• Work required: Copy every line from the records that holds the word "base".

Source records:

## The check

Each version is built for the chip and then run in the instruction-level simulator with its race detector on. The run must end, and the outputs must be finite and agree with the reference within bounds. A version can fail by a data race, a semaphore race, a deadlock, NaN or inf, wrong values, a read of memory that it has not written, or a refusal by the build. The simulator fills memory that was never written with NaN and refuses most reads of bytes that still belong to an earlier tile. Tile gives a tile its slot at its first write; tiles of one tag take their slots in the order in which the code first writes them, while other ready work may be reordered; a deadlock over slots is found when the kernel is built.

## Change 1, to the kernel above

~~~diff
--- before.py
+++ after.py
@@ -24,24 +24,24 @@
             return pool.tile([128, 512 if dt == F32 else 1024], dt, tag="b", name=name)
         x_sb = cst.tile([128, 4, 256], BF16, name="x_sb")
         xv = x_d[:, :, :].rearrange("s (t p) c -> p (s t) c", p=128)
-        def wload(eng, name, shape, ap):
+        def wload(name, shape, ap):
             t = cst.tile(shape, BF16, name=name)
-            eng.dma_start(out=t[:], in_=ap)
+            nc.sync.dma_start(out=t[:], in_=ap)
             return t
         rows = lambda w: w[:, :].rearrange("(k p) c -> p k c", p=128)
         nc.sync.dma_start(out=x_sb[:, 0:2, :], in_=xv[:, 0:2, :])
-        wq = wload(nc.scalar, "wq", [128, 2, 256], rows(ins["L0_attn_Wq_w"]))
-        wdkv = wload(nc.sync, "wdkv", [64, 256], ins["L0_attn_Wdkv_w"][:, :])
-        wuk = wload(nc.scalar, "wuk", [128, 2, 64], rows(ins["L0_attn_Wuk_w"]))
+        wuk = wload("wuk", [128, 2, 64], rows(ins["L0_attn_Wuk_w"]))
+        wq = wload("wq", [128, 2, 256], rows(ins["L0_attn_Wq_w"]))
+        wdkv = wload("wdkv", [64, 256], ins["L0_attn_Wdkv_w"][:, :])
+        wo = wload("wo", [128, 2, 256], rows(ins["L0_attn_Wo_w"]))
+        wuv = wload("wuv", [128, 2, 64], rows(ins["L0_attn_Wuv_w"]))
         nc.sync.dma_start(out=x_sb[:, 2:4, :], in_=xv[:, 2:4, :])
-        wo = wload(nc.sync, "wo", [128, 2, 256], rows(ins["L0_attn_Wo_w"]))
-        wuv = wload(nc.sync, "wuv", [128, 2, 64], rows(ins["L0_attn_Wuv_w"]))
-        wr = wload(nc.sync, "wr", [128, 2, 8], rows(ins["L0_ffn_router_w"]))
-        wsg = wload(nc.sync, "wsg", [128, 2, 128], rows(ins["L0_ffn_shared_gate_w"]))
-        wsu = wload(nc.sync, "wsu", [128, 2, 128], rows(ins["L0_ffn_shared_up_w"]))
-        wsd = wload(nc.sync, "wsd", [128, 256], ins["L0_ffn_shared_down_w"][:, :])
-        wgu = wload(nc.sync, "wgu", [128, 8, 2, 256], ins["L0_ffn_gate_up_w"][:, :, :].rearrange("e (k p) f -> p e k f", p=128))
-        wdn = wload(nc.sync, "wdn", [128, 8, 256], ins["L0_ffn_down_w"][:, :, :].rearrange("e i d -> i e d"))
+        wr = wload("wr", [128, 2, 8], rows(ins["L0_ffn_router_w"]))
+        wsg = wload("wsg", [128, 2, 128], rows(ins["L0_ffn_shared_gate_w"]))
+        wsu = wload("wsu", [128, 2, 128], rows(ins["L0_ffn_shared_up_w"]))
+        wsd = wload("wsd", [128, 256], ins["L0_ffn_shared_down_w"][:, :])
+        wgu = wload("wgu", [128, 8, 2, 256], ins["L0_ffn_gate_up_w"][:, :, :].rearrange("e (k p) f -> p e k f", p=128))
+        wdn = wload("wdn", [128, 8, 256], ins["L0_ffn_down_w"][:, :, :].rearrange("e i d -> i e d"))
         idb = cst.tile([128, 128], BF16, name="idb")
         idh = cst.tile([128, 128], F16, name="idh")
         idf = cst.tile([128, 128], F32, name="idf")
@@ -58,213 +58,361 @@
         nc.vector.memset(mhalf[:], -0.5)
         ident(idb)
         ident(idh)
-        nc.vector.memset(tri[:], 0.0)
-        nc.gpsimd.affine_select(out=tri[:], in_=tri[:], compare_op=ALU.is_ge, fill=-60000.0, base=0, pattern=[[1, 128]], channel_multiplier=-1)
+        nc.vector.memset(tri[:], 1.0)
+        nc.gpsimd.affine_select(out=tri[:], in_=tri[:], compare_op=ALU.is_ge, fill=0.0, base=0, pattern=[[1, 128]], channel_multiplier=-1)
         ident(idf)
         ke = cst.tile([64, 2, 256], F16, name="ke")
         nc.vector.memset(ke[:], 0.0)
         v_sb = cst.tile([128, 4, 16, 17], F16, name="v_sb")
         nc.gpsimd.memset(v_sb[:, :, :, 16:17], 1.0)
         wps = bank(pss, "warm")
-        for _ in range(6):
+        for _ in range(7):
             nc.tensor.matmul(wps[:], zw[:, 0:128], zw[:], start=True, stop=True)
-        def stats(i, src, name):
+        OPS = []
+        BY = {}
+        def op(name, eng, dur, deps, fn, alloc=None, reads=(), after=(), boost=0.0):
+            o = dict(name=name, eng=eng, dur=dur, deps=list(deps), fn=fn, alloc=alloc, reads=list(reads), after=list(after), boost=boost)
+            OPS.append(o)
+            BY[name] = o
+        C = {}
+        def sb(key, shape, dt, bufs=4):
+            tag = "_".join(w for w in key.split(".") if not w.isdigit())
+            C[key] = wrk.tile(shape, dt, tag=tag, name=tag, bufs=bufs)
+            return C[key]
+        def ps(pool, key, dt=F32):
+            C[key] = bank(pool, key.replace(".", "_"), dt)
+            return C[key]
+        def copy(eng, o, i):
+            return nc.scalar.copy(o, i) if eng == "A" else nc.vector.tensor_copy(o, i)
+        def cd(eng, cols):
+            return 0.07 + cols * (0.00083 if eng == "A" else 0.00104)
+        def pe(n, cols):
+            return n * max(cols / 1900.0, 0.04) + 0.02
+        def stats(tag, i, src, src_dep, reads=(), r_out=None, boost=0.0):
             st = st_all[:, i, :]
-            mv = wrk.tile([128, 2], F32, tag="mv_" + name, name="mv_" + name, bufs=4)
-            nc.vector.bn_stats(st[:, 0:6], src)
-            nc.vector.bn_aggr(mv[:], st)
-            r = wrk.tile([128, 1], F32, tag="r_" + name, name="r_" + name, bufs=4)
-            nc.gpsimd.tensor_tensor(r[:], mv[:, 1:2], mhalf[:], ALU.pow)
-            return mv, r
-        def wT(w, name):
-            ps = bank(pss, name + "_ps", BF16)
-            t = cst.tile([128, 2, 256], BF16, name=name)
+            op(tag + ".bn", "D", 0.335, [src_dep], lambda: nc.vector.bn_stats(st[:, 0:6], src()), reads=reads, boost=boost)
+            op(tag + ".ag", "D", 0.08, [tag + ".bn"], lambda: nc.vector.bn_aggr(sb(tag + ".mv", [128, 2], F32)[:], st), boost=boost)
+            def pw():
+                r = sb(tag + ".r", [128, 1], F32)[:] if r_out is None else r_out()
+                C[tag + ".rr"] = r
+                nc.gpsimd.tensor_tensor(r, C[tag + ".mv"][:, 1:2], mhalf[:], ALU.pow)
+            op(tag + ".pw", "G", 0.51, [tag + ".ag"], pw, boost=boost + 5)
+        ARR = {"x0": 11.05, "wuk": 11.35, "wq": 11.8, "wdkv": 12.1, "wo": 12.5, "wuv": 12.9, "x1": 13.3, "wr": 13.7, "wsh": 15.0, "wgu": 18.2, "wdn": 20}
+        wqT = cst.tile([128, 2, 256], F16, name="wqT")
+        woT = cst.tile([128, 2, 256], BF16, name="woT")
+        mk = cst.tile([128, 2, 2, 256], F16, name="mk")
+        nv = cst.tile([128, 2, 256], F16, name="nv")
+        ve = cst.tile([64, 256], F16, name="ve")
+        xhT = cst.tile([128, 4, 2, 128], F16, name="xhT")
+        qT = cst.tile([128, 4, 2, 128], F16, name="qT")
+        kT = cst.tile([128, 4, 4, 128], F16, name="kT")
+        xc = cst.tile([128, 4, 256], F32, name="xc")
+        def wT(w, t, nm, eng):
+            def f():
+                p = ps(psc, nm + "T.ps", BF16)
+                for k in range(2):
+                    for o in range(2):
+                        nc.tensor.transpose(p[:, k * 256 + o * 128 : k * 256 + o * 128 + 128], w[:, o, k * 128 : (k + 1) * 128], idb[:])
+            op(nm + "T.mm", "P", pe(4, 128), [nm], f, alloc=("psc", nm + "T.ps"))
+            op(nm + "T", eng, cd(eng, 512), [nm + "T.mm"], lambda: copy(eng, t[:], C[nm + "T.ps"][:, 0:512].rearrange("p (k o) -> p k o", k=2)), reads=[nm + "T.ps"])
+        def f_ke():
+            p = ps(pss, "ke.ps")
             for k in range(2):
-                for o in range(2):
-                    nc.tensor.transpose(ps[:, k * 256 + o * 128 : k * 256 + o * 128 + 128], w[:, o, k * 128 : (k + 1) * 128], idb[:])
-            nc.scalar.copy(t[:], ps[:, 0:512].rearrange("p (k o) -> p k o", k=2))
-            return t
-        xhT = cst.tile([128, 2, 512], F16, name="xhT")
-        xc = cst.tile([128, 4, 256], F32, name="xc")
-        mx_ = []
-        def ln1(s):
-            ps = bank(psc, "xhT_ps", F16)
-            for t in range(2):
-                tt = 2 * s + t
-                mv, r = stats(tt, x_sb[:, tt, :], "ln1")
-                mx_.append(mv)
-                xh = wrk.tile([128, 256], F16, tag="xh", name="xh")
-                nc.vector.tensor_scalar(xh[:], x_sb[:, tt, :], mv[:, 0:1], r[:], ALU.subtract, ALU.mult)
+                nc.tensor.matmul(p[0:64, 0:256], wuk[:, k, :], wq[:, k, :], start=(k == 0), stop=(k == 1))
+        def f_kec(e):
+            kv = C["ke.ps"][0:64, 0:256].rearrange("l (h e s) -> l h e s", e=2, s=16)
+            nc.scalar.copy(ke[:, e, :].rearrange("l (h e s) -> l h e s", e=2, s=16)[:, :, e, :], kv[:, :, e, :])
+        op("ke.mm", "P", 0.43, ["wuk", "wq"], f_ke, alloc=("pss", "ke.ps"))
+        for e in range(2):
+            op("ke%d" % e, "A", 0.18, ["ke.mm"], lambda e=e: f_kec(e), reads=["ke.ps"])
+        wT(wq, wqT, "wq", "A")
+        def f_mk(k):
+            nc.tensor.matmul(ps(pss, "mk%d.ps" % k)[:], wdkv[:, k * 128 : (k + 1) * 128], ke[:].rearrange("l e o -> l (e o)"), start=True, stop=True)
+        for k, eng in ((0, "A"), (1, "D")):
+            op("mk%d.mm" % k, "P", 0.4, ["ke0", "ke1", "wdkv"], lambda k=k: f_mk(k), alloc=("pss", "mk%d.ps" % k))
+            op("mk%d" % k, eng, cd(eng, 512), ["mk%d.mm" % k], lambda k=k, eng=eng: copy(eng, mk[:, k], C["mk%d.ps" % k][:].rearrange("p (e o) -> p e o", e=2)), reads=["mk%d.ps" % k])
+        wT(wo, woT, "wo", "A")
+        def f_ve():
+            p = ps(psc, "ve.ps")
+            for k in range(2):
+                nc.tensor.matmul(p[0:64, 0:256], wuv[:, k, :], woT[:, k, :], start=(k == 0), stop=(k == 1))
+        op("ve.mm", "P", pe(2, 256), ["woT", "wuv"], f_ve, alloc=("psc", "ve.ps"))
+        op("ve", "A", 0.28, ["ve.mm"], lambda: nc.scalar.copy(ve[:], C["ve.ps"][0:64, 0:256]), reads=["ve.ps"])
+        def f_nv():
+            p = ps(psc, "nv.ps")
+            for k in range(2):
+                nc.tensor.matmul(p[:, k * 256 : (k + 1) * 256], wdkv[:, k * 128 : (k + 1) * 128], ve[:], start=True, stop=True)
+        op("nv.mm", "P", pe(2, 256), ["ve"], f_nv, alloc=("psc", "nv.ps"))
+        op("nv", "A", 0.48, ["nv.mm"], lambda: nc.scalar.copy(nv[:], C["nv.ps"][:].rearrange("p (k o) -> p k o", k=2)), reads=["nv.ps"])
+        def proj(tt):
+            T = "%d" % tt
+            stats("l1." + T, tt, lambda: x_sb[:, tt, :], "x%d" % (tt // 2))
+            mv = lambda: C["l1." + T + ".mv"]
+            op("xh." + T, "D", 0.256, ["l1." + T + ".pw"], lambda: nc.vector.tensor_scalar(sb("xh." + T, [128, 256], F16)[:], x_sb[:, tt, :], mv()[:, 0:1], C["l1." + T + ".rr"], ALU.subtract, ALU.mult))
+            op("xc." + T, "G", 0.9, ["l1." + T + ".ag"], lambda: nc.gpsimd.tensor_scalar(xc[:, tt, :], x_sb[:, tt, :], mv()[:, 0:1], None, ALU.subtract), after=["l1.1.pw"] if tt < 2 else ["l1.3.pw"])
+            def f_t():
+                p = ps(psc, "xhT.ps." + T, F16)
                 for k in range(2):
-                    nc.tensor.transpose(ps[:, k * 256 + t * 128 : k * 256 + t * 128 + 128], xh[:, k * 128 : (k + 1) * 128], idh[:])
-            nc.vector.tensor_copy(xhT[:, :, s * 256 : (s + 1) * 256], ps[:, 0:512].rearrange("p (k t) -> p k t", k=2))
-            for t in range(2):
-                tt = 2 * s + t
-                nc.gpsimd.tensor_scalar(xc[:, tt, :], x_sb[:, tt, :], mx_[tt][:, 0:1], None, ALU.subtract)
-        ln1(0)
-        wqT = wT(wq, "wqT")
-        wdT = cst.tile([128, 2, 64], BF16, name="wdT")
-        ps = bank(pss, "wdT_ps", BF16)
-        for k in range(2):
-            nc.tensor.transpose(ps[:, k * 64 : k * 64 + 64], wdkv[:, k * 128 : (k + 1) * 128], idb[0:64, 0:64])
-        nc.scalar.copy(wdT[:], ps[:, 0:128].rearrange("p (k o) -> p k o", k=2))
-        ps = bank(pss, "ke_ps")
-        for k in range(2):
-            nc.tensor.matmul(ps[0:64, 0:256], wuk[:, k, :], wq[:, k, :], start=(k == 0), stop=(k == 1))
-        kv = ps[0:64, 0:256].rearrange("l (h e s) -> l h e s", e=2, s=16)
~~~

• Answer area:
-        nc.gpsimd.affine_select(out=tri[:], in_=tri[:], compare_op=ALU.is_ge, fill=-60000.0, base=0, pattern=[[1, 128]], channel_multiplier=-1)
+        nc.gpsimd.affine_select(out=tri[:], in_=tri[:], compare_op=ALU.is_ge, fill=0.0, base=0, pattern=[[1, 128]], channel_multiplier=-1)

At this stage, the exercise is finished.